[EXERCISE OBJECTIVE]
If a line in the entries below includes "layers", pick it out and copy it.

Collected data
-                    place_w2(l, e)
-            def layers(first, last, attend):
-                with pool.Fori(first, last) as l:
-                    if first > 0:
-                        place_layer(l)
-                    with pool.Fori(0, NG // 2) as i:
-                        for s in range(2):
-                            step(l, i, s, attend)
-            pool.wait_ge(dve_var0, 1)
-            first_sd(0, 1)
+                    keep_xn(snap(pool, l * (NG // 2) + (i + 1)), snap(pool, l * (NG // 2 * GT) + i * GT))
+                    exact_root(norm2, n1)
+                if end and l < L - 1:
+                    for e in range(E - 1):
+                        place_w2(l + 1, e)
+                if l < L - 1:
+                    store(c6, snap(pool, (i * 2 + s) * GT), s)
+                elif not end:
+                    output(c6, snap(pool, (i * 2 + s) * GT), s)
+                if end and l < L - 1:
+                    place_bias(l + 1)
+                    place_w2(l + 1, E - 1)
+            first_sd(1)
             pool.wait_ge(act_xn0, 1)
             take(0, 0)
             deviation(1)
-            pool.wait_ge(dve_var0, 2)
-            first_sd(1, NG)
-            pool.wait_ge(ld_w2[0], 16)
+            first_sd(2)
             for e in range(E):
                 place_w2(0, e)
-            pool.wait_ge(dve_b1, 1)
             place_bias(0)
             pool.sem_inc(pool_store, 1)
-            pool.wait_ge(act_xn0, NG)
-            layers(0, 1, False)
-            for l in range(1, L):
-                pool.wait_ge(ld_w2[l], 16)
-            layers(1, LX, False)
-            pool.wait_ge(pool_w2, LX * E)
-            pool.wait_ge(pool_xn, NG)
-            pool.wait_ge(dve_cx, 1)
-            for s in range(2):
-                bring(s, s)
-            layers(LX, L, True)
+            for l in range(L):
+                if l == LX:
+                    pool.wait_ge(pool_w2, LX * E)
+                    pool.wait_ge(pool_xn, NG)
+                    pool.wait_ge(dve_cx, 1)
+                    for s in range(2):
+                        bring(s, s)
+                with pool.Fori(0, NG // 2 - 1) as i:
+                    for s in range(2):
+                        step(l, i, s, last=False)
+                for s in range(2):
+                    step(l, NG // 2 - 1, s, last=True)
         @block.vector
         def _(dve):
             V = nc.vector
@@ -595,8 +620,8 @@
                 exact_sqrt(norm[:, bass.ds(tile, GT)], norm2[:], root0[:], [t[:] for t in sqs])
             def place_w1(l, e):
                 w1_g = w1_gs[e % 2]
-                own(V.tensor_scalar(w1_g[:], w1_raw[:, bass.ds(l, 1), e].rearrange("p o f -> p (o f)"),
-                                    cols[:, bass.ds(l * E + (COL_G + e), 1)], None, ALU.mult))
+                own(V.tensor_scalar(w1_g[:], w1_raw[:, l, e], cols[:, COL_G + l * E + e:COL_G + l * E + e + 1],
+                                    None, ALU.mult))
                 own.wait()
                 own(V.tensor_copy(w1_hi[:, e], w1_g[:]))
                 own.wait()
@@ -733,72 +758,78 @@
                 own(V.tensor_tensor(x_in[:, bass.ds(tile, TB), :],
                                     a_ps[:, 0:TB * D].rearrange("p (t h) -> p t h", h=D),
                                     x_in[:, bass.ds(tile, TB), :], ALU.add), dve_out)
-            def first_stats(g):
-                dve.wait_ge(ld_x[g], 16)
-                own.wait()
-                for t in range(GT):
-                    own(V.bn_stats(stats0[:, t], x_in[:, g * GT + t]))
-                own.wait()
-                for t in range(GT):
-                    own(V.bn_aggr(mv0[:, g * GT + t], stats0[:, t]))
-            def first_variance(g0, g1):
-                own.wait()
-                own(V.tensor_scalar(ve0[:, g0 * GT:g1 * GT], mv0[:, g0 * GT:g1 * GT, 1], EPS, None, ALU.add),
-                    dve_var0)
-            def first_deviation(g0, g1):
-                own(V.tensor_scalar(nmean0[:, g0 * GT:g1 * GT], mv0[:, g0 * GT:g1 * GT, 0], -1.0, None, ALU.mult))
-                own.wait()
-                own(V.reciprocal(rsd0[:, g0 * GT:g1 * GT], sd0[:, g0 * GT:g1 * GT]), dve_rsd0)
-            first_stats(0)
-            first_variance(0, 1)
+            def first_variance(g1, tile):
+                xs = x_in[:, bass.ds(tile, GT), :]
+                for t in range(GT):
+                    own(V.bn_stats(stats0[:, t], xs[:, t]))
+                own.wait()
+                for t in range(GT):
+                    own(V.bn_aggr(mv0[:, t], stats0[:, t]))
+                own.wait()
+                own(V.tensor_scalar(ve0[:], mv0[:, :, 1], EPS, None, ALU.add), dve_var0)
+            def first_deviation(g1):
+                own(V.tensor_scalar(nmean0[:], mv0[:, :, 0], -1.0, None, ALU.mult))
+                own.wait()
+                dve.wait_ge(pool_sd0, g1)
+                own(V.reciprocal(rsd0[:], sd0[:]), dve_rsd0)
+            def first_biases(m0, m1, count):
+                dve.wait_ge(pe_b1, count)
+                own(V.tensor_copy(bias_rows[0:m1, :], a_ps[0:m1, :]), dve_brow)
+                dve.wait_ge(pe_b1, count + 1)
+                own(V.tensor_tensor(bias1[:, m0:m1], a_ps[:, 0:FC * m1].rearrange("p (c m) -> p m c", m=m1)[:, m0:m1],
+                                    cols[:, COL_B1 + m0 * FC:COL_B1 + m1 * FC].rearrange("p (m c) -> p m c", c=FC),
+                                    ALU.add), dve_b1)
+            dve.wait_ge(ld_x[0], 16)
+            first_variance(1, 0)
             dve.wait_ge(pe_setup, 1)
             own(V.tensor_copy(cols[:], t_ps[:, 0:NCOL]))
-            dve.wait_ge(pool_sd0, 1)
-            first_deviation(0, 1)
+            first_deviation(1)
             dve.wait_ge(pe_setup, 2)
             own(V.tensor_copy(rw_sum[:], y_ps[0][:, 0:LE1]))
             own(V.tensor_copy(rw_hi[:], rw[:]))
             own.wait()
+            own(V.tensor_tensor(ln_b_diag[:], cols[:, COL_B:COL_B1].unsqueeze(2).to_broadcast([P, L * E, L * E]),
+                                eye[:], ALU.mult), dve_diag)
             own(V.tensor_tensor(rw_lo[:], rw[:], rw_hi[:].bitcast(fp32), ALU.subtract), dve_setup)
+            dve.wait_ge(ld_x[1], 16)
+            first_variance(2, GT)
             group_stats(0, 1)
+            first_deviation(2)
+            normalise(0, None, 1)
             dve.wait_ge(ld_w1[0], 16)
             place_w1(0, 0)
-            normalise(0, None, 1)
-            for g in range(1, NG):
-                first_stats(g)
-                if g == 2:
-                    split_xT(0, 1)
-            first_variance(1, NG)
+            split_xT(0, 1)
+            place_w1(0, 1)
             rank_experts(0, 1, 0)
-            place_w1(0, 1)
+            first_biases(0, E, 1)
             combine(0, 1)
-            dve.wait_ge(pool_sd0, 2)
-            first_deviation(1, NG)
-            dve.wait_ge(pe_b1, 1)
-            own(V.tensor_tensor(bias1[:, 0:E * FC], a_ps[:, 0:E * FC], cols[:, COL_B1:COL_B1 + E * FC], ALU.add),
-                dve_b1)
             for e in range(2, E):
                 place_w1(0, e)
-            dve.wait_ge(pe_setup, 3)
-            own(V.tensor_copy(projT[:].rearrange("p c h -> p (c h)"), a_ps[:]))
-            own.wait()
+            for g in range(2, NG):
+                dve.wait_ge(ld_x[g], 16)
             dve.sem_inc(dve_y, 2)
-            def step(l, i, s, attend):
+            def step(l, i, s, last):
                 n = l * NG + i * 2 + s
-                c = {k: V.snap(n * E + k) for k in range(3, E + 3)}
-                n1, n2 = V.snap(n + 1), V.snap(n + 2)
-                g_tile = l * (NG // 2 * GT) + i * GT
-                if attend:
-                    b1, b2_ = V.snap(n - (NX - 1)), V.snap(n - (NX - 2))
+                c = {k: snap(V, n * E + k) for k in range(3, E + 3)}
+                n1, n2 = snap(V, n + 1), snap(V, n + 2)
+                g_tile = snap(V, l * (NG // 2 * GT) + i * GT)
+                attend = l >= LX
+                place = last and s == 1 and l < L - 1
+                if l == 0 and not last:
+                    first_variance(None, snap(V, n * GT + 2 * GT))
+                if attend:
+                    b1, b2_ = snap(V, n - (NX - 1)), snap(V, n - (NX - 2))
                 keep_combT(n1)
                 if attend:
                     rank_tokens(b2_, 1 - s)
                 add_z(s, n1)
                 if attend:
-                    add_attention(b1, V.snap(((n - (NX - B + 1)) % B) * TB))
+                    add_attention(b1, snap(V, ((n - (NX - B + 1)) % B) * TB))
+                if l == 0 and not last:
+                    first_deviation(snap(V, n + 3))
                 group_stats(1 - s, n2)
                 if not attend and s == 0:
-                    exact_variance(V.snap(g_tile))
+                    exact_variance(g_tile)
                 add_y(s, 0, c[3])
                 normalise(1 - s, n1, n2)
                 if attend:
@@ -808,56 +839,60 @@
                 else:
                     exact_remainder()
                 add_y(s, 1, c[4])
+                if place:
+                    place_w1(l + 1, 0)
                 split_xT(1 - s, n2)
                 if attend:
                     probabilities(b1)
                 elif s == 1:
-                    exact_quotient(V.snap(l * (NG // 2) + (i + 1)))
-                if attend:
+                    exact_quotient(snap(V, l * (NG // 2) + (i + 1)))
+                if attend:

[ANSWER TO THIS TASK]
-            def layers(first, last, attend):
-            layers(0, 1, False)
-            layers(1, LX, False)
-            layers(LX, L, True)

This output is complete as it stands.